━━━ RECORDS TO PROCESS ━━━
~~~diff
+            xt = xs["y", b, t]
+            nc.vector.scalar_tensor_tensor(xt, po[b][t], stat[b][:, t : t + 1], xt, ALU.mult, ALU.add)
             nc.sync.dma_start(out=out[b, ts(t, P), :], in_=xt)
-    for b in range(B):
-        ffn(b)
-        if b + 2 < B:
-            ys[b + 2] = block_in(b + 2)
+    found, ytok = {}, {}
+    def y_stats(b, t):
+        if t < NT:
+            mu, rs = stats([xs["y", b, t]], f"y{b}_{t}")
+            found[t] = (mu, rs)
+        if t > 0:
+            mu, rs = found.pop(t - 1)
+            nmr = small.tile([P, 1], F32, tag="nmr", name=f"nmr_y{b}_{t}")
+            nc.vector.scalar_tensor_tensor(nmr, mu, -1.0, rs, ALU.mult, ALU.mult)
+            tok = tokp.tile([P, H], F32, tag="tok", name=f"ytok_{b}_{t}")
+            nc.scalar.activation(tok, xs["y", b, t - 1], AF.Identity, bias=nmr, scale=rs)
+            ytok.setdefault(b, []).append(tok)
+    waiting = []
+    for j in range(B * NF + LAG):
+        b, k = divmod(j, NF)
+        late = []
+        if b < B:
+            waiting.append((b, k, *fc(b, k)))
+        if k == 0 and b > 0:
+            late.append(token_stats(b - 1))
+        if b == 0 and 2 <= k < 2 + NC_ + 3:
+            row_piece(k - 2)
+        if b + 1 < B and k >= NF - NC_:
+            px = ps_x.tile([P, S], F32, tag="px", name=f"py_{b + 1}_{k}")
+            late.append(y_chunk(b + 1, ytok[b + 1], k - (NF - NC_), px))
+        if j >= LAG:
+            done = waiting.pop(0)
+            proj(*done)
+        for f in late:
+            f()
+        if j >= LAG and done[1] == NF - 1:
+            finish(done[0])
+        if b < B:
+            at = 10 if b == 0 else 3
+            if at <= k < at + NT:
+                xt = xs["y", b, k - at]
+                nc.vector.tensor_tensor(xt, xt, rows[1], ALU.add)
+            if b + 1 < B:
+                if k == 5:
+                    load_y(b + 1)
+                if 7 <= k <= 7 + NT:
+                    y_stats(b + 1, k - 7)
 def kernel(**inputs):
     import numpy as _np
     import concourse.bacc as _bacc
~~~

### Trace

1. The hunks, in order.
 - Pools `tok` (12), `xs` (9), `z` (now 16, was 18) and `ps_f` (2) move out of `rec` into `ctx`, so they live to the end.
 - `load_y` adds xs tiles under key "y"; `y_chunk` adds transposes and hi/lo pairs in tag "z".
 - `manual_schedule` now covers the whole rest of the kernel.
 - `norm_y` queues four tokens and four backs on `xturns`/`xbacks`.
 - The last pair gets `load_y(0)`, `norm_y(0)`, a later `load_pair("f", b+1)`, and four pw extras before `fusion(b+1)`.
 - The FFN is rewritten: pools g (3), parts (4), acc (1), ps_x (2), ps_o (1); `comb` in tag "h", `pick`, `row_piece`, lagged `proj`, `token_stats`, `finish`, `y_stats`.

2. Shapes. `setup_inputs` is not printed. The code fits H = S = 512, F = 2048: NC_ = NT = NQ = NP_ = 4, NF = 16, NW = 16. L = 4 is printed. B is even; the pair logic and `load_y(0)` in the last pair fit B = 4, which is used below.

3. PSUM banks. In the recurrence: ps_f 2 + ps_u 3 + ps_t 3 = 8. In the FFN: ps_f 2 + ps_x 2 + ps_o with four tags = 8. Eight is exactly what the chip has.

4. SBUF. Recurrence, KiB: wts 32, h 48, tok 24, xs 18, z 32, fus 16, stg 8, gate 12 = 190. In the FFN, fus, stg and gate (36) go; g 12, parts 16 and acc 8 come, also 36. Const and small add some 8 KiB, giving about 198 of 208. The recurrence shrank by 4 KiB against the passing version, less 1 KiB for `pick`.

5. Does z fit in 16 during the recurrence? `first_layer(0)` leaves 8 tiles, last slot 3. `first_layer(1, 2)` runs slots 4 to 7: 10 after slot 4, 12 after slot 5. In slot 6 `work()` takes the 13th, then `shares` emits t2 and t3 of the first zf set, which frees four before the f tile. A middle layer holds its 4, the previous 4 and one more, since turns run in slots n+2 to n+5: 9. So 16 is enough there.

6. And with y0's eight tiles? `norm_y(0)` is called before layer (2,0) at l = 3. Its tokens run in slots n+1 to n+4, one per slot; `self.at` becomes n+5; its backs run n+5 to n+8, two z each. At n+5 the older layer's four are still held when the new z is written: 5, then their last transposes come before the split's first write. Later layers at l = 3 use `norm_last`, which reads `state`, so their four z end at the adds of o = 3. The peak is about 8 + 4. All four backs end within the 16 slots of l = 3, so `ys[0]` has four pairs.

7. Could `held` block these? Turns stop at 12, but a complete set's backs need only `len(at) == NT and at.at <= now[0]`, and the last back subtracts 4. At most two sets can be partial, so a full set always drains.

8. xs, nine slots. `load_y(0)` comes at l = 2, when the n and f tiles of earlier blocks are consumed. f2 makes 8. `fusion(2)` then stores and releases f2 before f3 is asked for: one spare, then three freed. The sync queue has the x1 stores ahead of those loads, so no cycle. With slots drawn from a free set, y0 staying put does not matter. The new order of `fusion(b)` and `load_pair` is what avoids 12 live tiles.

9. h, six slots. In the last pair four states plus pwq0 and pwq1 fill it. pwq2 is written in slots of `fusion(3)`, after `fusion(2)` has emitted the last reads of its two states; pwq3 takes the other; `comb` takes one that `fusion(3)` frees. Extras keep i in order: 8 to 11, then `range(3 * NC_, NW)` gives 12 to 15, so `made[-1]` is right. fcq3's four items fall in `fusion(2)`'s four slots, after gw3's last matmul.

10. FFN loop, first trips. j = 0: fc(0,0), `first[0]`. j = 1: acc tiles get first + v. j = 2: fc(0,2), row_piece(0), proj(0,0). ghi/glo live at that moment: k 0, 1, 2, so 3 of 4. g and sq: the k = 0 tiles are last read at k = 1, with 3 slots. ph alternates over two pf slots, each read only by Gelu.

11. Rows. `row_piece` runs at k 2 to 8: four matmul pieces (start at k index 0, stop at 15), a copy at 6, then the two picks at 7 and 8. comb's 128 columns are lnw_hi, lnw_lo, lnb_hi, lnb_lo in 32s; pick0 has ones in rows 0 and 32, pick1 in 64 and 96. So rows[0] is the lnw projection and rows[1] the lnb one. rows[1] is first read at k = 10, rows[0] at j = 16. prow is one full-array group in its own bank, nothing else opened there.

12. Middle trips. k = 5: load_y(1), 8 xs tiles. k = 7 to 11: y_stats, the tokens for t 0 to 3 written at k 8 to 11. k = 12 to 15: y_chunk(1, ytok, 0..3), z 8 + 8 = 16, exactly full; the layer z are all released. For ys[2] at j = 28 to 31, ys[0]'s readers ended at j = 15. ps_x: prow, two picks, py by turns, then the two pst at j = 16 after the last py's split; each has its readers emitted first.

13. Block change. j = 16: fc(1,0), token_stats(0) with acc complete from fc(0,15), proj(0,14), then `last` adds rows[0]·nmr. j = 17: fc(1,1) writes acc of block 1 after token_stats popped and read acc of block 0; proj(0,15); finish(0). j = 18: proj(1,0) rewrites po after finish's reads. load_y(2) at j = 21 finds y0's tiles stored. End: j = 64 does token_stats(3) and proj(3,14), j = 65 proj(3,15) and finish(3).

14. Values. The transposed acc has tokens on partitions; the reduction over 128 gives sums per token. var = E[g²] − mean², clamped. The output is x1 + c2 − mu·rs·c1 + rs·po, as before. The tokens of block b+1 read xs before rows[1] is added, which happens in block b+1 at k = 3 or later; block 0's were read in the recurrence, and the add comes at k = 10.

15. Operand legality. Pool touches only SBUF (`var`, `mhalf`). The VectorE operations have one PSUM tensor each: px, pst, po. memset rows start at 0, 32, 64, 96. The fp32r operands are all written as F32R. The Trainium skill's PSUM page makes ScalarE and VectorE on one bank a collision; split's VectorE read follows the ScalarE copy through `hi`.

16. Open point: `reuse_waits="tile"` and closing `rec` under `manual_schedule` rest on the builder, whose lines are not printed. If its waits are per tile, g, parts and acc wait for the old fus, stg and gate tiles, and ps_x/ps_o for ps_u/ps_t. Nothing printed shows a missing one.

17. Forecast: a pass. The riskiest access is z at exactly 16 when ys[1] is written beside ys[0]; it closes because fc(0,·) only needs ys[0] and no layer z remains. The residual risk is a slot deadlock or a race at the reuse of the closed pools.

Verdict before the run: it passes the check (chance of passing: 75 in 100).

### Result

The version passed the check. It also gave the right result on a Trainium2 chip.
━━━
# WHAT IS NEEDED:
Output exactly the lines of the material above from the one containing "a missing one." up to and including the one containing "Verdict before the".

# RESPONSE BOX:
16. Open point: `reuse_waits="tile"` and closing `rec` under `manual_schedule` rest on the builder, whose lines are not printed. If its waits are per tile, g, parts and acc wait for the old fus, stg and gate tiles, and ps_x/ps_o for ps_u/ps_t. Nothing printed shows a missing one.

17. Forecast: a pass. The riskiest access is z at exactly 16 when ys[1] is written beside ys[0]; it closes because fc(0,·) only needs ys[0] and no layer z remains. The residual risk is a slot deadlock or a race at the reuse of the closed pools.

Verdict before the run: it passes the check (chance of passing: 75 in 100).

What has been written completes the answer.